Scheduling#

Because Cosmos uses Airflow to power scheduling, you can leverage Airflow’s scheduling capabilities to schedule your dbt projects. This includes cron-based scheduling, timetables, and data-aware scheduling. For more info on Airflow’s scheduling capabilities, check out the Airflow documentation or check out the Astronomer documentation.

Time-Based Scheduling#

To schedule a dbt project on a time-based schedule, you can use Airflow’s scheduling options. For example, to run a dbt project every day starting on January 1, 2023, you can use the following DAG:

from cosmos import DbtDag

jaffle_shop = DbtDag(
    # ...
    start_date=datetime(2023, 1, 1),
    schedule="@daily",
)

Data-Aware Scheduling#

Apache Airflow 2.4 introduced the concept of scheduling based on Datasets.

By default, if Airflow 2.4 or higher is used, Cosmos emits Airflow Datasets when running dbt projects. This allows you to use Airflow’s data-aware scheduling capabilities to schedule your dbt projects. Cosmos emits datasets using the OpenLineage URI format, as detailed in the OpenLineage Naming Convention.

Cosmos calculates these URIs during the task execution, by using the library OpenLineage Integration Common.

This block illustrates a Cosmos-generated dataset for Postgres:

Dataset("postgres://host:5432/database.schema.table")

For example, let’s say you have:

  • A dbt project (project_one) with a model called my_model that runs daily

  • A second dbt project (project_two) with a model called my_other_model that you want to run immediately after my_model

We are assuming that the Database used is Postgres, the host is host, the database is database and the schema is schema.

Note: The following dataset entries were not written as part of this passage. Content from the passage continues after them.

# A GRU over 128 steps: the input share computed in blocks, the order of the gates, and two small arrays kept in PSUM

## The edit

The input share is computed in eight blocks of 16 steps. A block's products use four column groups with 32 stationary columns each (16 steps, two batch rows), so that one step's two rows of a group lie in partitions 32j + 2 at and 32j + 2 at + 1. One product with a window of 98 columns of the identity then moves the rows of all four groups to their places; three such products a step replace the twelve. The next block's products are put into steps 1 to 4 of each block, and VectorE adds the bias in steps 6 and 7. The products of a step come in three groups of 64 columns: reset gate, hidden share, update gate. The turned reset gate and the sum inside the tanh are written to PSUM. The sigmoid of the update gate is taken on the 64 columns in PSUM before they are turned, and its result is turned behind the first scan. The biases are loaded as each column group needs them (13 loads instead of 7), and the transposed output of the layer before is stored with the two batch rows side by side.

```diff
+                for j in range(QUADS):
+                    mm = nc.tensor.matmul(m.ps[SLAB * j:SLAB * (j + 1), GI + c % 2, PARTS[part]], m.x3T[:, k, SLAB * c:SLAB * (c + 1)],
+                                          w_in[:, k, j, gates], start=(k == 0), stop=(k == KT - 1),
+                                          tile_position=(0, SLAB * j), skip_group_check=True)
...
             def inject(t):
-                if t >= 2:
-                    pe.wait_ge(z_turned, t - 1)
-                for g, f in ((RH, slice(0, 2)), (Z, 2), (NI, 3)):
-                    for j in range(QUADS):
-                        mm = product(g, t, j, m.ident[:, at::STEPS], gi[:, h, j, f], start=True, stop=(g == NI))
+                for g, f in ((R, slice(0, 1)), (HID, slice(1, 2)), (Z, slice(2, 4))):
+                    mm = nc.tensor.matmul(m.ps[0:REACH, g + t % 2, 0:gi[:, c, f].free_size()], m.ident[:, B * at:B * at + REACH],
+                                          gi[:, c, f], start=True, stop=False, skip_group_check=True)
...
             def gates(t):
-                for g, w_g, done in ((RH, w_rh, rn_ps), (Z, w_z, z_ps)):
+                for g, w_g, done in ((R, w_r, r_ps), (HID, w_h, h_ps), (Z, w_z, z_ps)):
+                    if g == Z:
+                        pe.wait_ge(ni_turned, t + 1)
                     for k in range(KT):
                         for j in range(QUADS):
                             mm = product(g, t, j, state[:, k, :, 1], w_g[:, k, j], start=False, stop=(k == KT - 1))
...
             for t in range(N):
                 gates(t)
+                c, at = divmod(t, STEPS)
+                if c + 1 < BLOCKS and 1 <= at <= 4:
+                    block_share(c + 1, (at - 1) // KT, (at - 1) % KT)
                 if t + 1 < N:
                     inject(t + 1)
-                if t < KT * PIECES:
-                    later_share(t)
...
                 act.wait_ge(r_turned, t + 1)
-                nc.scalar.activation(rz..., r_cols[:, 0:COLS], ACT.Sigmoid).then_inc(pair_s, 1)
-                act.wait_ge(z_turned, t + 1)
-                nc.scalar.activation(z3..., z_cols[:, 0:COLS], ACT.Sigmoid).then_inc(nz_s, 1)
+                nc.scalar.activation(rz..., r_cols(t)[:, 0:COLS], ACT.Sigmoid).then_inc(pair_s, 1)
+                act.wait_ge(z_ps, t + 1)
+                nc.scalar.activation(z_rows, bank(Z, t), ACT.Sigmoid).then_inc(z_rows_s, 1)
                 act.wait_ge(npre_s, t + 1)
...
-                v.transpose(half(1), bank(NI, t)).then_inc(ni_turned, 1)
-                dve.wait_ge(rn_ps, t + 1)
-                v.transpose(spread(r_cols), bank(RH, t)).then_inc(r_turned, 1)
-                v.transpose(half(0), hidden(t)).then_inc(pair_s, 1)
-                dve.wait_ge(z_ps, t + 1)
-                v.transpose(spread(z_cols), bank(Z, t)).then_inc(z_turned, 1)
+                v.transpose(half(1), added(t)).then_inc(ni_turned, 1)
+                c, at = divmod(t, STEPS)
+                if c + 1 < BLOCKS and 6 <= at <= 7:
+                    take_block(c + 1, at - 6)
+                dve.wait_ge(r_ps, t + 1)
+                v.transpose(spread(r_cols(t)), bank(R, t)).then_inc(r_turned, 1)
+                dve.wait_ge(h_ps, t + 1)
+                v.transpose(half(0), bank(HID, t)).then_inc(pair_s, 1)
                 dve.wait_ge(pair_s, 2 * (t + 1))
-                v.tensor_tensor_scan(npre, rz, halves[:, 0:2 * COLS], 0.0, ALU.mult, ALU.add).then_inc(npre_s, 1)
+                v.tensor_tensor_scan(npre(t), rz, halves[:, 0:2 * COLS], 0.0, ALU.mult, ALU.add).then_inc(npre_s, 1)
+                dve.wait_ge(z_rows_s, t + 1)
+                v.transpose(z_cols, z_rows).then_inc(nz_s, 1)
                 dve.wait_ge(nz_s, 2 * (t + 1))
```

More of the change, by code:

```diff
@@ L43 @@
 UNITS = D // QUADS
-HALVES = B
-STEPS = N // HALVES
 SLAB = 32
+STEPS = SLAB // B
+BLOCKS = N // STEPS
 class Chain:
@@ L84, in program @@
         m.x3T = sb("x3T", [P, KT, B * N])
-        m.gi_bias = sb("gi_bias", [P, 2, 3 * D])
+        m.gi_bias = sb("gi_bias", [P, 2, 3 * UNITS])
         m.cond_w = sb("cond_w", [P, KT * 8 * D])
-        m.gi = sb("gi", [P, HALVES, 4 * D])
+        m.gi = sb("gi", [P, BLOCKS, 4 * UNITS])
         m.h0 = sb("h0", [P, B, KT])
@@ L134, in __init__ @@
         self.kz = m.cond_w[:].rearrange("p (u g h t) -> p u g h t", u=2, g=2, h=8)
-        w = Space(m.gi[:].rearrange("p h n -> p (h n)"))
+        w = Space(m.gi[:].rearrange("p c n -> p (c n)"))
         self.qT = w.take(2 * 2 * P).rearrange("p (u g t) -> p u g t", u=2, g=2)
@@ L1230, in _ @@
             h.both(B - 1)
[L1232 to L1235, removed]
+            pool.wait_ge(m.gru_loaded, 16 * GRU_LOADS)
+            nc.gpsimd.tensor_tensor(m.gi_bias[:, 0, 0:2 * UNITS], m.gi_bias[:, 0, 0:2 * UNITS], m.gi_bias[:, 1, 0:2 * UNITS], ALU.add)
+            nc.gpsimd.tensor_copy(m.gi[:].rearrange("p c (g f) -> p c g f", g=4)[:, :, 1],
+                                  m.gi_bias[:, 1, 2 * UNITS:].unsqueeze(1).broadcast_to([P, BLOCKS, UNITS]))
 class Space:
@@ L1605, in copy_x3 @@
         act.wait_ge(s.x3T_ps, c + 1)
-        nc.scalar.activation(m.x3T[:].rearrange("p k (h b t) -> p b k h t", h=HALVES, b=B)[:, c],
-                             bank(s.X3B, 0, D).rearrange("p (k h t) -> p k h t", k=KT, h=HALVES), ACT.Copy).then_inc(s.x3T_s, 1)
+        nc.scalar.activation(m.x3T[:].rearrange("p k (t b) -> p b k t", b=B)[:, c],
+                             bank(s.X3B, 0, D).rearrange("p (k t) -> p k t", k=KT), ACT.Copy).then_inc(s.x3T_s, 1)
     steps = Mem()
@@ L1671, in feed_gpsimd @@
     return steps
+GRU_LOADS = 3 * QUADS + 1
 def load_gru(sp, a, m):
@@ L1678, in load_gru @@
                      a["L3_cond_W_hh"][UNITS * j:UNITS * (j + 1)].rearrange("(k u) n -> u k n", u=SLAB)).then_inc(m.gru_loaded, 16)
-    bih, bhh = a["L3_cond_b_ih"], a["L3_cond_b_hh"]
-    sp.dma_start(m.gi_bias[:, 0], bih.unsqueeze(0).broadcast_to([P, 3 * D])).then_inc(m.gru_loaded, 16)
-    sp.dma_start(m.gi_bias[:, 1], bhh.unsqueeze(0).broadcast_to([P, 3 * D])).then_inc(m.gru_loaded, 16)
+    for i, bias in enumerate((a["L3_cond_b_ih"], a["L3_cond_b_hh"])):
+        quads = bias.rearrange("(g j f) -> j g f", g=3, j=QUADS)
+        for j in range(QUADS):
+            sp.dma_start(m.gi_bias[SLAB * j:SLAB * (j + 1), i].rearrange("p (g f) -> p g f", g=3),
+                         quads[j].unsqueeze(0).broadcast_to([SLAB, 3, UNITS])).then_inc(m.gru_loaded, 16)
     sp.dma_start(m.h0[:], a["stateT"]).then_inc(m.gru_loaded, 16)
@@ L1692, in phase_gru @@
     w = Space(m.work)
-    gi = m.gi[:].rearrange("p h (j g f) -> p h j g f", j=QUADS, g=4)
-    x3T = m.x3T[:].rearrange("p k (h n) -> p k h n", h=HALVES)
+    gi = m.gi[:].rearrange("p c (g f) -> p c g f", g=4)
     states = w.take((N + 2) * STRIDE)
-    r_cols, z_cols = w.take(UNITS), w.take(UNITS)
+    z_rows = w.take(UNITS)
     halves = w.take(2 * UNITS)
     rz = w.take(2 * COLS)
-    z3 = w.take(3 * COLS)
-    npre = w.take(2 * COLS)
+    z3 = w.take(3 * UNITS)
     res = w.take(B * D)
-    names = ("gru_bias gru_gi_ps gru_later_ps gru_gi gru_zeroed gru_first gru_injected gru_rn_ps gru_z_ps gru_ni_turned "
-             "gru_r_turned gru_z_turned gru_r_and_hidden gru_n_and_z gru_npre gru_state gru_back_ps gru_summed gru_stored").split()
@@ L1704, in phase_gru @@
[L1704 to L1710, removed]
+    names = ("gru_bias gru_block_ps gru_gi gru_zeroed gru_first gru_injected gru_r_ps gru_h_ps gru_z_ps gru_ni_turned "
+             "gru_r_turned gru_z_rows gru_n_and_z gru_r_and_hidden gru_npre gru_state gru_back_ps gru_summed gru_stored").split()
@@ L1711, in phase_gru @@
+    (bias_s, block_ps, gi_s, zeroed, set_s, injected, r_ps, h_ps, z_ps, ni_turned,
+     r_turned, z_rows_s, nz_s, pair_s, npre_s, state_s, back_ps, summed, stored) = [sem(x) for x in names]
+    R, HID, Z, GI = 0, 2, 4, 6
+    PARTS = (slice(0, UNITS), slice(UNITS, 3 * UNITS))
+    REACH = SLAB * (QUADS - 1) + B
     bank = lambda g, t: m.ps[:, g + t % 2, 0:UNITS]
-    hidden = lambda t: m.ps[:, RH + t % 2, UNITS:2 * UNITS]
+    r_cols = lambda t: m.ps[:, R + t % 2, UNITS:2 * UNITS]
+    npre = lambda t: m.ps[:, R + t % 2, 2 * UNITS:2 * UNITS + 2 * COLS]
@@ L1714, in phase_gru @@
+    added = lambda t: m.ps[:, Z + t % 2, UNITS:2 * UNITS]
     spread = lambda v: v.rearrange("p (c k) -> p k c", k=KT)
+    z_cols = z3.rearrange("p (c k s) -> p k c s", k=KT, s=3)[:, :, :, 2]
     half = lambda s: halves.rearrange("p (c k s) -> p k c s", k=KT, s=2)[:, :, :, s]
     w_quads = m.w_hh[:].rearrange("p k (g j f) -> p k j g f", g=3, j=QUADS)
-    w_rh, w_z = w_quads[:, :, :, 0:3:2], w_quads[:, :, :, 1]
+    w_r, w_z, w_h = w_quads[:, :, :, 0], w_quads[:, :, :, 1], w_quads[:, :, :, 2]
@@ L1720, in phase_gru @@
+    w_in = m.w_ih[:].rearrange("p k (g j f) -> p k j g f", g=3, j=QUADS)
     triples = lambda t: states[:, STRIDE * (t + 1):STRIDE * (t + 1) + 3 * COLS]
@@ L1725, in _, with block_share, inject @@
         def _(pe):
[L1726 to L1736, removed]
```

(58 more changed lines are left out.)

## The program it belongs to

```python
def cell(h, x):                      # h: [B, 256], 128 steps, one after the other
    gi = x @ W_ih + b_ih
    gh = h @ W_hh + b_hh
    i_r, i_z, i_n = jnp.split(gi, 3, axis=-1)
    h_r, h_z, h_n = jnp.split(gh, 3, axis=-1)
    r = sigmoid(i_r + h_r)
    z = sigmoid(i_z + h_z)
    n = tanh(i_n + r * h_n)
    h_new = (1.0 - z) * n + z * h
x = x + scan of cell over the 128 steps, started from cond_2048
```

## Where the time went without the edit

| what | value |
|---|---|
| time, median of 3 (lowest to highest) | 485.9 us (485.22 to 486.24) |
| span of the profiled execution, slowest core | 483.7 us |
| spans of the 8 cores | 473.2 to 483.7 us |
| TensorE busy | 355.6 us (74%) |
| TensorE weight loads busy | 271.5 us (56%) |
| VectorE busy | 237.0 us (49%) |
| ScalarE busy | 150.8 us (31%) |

Then, you can use Airflow’s data-aware scheduling capabilities to schedule my_other_model to run after my_model. For example, you can use the following DAGs:

from cosmos import DbtDag

project_one = DbtDag(
    # ...
    start_date=datetime(2023, 1, 1),
    schedule="@daily",
)

project_two = DbtDag(
    schedule=[Dataset("postgres://host:5432/database.schema.my_model")],
    dbt_project_name="project_two",
)

In this scenario, project_one runs once a day and project_two runs immediately after project_one. You can view these dependencies in Airflow’s UI.